Currently, there’s not enough evidence to show whether aquatic therapy is superior to land therapy or whether it can substitute for land therapy. But Dr. Salem said that based on the current literature, it can be an adjunct to other forms of therapy. "When properly performed, aquatic therapy is a gentle and invigorating exercise with little or no adverse effects," he said.
Dr. Salem highly recommends the American Physical Therapy Association’s (APTA’s) Aquatic Physical Therapy Section website, aquaticpt.org, and its "Find an Aquatic PT Clinic" feature to search for places that offer aquatic therapy in your state.
In addition, some local support groups offer free aquatic classes for people with MS. For example, some local offices of the NMSS sponsor aquatic exercise programs designed for individuals with MS. An MS Navigator, available at 1-800-344-4867, can be used to find out if other resources are available in your area.
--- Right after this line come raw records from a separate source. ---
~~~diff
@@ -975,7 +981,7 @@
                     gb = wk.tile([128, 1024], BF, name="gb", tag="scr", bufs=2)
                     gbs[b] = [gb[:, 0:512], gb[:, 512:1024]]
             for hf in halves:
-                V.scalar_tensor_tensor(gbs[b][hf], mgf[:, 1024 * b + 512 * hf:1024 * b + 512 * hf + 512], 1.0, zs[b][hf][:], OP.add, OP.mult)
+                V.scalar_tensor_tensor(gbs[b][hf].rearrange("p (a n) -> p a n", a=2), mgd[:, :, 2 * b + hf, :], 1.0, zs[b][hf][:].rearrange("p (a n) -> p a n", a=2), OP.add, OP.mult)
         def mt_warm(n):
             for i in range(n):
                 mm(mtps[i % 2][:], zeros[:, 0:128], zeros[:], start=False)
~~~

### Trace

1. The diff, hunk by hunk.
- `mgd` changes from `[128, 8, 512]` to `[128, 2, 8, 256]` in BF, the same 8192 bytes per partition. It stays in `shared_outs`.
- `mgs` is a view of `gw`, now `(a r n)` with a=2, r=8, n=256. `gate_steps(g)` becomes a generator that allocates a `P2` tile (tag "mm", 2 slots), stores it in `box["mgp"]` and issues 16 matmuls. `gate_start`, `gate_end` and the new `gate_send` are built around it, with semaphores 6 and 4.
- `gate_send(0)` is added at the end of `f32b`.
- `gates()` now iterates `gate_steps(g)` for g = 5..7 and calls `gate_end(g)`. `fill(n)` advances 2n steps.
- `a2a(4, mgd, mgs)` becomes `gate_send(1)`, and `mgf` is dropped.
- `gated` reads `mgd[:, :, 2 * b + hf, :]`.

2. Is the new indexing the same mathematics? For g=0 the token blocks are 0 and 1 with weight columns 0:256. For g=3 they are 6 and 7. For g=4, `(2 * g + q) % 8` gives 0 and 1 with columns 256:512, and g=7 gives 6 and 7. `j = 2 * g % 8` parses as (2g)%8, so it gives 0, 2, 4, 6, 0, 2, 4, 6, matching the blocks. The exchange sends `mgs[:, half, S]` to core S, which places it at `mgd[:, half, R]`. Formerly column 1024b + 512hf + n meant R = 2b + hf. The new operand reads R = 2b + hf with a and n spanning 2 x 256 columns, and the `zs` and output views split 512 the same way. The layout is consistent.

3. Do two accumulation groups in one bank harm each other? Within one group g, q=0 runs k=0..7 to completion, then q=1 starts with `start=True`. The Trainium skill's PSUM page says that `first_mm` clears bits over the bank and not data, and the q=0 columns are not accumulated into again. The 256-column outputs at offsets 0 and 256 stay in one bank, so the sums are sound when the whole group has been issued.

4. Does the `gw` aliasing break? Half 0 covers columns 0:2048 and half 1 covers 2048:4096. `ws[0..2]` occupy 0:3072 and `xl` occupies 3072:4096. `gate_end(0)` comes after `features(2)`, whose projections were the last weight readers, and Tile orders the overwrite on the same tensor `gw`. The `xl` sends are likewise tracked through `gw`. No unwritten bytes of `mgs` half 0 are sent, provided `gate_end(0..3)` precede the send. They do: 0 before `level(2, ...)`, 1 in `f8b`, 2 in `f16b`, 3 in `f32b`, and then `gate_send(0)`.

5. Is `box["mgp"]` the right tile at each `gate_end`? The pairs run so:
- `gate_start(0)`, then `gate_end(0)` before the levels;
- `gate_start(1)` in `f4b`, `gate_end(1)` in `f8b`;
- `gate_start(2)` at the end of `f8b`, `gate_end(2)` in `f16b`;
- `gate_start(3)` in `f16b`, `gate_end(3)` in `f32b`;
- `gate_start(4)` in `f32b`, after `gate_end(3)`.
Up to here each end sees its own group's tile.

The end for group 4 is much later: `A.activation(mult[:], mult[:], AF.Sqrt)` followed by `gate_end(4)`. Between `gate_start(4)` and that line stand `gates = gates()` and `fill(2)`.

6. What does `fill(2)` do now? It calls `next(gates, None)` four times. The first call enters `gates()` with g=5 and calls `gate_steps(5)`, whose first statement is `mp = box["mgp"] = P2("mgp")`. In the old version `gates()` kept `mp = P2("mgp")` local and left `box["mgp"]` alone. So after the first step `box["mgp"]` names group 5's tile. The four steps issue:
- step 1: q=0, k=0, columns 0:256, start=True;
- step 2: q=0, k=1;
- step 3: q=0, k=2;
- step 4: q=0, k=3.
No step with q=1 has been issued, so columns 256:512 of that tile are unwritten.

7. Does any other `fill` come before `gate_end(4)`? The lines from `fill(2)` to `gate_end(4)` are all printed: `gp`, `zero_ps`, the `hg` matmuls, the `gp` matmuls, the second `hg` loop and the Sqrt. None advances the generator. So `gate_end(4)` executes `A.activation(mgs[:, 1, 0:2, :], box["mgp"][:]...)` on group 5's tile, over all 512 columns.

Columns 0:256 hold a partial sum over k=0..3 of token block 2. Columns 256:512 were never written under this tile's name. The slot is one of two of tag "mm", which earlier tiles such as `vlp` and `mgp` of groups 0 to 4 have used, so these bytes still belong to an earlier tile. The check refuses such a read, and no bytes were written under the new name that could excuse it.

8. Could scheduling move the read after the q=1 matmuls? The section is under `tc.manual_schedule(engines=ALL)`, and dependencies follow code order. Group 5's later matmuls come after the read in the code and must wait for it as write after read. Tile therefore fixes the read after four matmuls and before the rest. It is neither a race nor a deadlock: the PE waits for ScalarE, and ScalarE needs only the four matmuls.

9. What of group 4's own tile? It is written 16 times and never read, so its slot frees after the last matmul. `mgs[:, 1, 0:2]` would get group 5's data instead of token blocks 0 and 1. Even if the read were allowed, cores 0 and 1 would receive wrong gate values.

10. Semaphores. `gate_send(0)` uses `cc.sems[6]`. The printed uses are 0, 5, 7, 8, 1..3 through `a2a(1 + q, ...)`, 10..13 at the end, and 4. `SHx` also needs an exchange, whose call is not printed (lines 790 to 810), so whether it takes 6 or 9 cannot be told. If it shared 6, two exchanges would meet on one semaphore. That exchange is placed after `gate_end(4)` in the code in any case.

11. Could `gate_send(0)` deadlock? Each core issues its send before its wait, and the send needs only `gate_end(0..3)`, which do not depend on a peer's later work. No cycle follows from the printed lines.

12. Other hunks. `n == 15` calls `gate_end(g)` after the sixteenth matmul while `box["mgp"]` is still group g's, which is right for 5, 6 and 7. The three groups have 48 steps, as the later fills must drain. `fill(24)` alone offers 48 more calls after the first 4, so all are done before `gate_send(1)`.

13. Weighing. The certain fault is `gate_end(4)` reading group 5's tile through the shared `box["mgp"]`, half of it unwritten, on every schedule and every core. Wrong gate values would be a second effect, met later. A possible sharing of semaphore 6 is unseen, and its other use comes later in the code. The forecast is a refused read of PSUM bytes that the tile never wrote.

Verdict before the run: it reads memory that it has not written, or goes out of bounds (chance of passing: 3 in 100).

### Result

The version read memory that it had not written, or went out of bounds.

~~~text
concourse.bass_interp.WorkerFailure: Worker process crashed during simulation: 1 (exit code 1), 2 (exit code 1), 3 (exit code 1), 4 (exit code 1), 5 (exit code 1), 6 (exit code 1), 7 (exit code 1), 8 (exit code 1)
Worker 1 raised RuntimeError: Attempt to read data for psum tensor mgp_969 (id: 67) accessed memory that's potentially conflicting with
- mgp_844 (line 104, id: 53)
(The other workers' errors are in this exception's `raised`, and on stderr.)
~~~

Dr. Salem reported having no financial disclosures.
On Twitter @naseemmiller
AT THE CMSC/ACTRIMS ANNUAL MEETING
Key clinical point: An aquatic exercise regimen may benefit many areas of life for patients with MS without adverse effects.
Major finding: In a review, 11 studies showed positive results for MS patients who received aquatic therapy. A small randomized, controlled trial also showed benefits.
Data source: Systematic review of 11 studies and a single-blind randomized, controlled study of 20 patients.
Disclosures: Dr. Salem reported having no financial disclosures.